(Stored entries)
◇ ◇ ◇ ◇
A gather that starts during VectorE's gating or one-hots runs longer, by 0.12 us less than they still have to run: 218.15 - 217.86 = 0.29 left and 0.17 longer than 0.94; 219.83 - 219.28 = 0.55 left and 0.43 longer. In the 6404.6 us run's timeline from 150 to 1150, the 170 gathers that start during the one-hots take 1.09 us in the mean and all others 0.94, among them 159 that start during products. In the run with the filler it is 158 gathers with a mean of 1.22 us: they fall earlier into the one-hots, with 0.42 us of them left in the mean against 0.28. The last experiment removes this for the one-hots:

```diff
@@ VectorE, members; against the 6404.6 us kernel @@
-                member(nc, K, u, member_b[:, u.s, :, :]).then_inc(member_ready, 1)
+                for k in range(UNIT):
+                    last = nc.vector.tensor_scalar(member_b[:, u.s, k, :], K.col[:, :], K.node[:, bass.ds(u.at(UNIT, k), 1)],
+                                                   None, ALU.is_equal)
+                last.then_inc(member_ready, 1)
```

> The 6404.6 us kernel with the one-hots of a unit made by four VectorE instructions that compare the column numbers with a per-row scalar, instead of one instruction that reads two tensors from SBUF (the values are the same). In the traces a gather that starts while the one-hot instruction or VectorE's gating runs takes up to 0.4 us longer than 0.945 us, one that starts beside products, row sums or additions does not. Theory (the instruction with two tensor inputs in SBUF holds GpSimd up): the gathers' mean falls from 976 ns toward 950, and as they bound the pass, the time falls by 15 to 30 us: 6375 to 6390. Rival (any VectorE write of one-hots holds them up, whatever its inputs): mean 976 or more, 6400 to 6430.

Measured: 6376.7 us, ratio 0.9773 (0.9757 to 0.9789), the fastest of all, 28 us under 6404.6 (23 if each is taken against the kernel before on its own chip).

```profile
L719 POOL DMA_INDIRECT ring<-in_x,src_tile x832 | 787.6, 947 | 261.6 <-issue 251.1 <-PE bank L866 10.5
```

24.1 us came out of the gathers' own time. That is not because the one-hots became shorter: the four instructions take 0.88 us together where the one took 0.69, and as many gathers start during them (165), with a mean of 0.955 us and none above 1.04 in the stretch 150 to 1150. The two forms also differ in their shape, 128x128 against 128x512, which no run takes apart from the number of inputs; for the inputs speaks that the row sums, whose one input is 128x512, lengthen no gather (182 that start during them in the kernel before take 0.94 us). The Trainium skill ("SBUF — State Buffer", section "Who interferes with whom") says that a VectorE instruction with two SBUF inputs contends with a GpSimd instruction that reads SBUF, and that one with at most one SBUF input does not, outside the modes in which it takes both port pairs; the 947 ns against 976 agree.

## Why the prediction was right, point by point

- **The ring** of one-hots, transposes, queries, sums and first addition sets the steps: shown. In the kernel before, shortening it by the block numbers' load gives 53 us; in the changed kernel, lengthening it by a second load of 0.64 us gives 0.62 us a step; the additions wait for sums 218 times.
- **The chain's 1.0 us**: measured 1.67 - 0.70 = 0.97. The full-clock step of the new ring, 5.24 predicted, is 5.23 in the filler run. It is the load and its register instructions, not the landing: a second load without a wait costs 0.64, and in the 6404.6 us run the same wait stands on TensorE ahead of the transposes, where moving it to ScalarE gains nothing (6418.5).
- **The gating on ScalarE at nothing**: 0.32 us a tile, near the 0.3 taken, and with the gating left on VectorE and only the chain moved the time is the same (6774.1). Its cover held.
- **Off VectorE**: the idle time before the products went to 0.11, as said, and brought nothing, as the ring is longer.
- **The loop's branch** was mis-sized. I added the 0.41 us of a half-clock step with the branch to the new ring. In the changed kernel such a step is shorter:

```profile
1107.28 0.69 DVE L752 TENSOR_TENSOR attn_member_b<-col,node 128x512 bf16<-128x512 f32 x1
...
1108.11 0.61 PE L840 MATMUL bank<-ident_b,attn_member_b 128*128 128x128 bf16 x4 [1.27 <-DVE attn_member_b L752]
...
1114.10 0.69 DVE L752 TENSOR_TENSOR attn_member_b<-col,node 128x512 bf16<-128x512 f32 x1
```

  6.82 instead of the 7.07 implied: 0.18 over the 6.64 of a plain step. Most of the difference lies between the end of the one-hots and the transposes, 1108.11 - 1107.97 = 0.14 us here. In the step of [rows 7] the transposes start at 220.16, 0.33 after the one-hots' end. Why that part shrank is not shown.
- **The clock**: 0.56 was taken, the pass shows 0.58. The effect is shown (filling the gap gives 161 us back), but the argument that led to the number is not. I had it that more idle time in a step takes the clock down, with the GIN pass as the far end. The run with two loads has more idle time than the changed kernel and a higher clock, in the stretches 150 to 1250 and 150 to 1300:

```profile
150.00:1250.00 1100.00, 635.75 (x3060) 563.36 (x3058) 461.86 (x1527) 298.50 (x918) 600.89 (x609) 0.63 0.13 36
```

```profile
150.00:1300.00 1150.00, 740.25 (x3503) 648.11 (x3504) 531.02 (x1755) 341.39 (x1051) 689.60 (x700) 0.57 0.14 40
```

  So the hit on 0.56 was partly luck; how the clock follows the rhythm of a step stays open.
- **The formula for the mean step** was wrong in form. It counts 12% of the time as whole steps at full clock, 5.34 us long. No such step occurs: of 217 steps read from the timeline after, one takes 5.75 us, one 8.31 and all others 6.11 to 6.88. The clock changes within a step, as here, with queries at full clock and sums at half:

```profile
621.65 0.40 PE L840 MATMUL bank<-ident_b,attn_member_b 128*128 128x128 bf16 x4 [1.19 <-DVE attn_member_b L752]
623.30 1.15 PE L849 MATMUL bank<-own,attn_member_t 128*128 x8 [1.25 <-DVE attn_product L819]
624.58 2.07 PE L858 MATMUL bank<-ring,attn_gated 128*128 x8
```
◇ ◇ ◇ ◇
== What you need to do ==
Using the data above, print every record exactly as shown.

== Output for this exercise ==
A gather that starts during VectorE's gating or one-hots runs longer, by 0.12 us less than they still have to run: 218.15 - 217.86 = 0.29 left and 0.17 longer than 0.94; 219.83 - 219.28 = 0.55 left and 0.43 longer. In the 6404.6 us run's timeline from 150 to 1150, the 170 gathers that start during the one-hots take 1.09 us in the mean and all others 0.94, among them 159 that start during products. In the run with the filler it is 158 gathers with a mean of 1.22 us: they fall earlier into the one-hots, with 0.42 us of them left in the mean against 0.28. The last experiment removes this for the one-hots:

```diff
@@ VectorE, members; against the 6404.6 us kernel @@
-                member(nc, K, u, member_b[:, u.s, :, :]).then_inc(member_ready, 1)
+                for k in range(UNIT):
+                    last = nc.vector.tensor_scalar(member_b[:, u.s, k, :], K.col[:, :], K.node[:, bass.ds(u.at(UNIT, k), 1)],
+                                                   None, ALU.is_equal)
+                last.then_inc(member_ready, 1)
```

> The 6404.6 us kernel with the one-hots of a unit made by four VectorE instructions that compare the column numbers with a per-row scalar, instead of one instruction that reads two tensors from SBUF (the values are the same). In the traces a gather that starts while the one-hot instruction or VectorE's gating runs takes up to 0.4 us longer than 0.945 us, one that starts beside products, row sums or additions does not. Theory (the instruction with two tensor inputs in SBUF holds GpSimd up): the gathers' mean falls from 976 ns toward 950, and as they bound the pass, the time falls by 15 to 30 us: 6375 to 6390. Rival (any VectorE write of one-hots holds them up, whatever its inputs): mean 976 or more, 6400 to 6430.

Measured: 6376.7 us, ratio 0.9773 (0.9757 to 0.9789), the fastest of all, 28 us under 6404.6 (23 if each is taken against the kernel before on its own chip).

```profile
L719 POOL DMA_INDIRECT ring<-in_x,src_tile x832 | 787.6, 947 | 261.6 <-issue 251.1 <-PE bank L866 10.5
```

24.1 us came out of the gathers' own time. That is not because the one-hots became shorter: the four instructions take 0.88 us together where the one took 0.69, and as many gathers start during them (165), with a mean of 0.955 us and none above 1.04 in the stretch 150 to 1150. The two forms also differ in their shape, 128x128 against 128x512, which no run takes apart from the number of inputs; for the inputs speaks that the row sums, whose one input is 128x512, lengthen no gather (182 that start during them in the kernel before take 0.94 us). The Trainium skill ("SBUF — State Buffer", section "Who interferes with whom") says that a VectorE instruction with two SBUF inputs contends with a GpSimd instruction that reads SBUF, and that one with at most one SBUF input does not, outside the modes in which it takes both port pairs; the 947 ns against 976 agree.

## Why the prediction was right, point by point

- **The ring** of one-hots, transposes, queries, sums and first addition sets the steps: shown. In the kernel before, shortening it by the block numbers' load gives 53 us; in the changed kernel, lengthening it by a second load of 0.64 us gives 0.62 us a step; the additions wait for sums 218 times.
- **The chain's 1.0 us**: measured 1.67 - 0.70 = 0.97. The full-clock step of the new ring, 5.24 predicted, is 5.23 in the filler run. It is the load and its register instructions, not the landing: a second load without a wait costs 0.64, and in the 6404.6 us run the same wait stands on TensorE ahead of the transposes, where moving it to ScalarE gains nothing (6418.5).
- **The gating on ScalarE at nothing**: 0.32 us a tile, near the 0.3 taken, and with the gating left on VectorE and only the chain moved the time is the same (6774.1). Its cover held.
- **Off VectorE**: the idle time before the products went to 0.11, as said, and brought nothing, as the ring is longer.
- **The loop's branch** was mis-sized. I added the 0.41 us of a half-clock step with the branch to the new ring. In the changed kernel such a step is shorter:

```profile
1107.28 0.69 DVE L752 TENSOR_TENSOR attn_member_b<-col,node 128x512 bf16<-128x512 f32 x1
...
1108.11 0.61 PE L840 MATMUL bank<-ident_b,attn_member_b 128*128 128x128 bf16 x4 [1.27 <-DVE attn_member_b L752]
...
1114.10 0.69 DVE L752 TENSOR_TENSOR attn_member_b<-col,node 128x512 bf16<-128x512 f32 x1
```

  6.82 instead of the 7.07 implied: 0.18 over the 6.64 of a plain step. Most of the difference lies between the end of the one-hots and the transposes, 1108.11 - 1107.97 = 0.14 us here. In the step of [rows 7] the transposes start at 220.16, 0.33 after the one-hots' end. Why that part shrank is not shown.
- **The clock**: 0.56 was taken, the pass shows 0.58. The effect is shown (filling the gap gives 161 us back), but the argument that led to the number is not. I had it that more idle time in a step takes the clock down, with the GIN pass as the far end. The run with two loads has more idle time than the changed kernel and a higher clock, in the stretches 150 to 1250 and 150 to 1300:

```profile
150.00:1250.00 1100.00, 635.75 (x3060) 563.36 (x3058) 461.86 (x1527) 298.50 (x918) 600.89 (x609) 0.63 0.13 36
```

```profile
150.00:1300.00 1150.00, 740.25 (x3503) 648.11 (x3504) 531.02 (x1755) 341.39 (x1051) 689.60 (x700) 0.57 0.14 40
```

  So the hit on 0.56 was partly luck; how the clock follows the rhythm of a step stays open.
- **The formula for the mean step** was wrong in form. It counts 12% of the time as whole steps at full clock, 5.34 us long. No such step occurs: of 217 steps read from the timeline after, one takes 5.75 us, one 8.31 and all others 6.11 to 6.88. The clock changes within a step, as here, with queries at full clock and sums at half:

```profile
621.65 0.40 PE L840 MATMUL bank<-ident_b,attn_member_b 128*128 128x128 bf16 x4 [1.19 <-DVE attn_member_b L752]
623.30 1.15 PE L849 MATMUL bank<-own,attn_member_t 128*128 x8 [1.25 <-DVE attn_product L819]
624.58 2.07 PE L858 MATMUL bank<-ring,attn_gated 128*128 x8
```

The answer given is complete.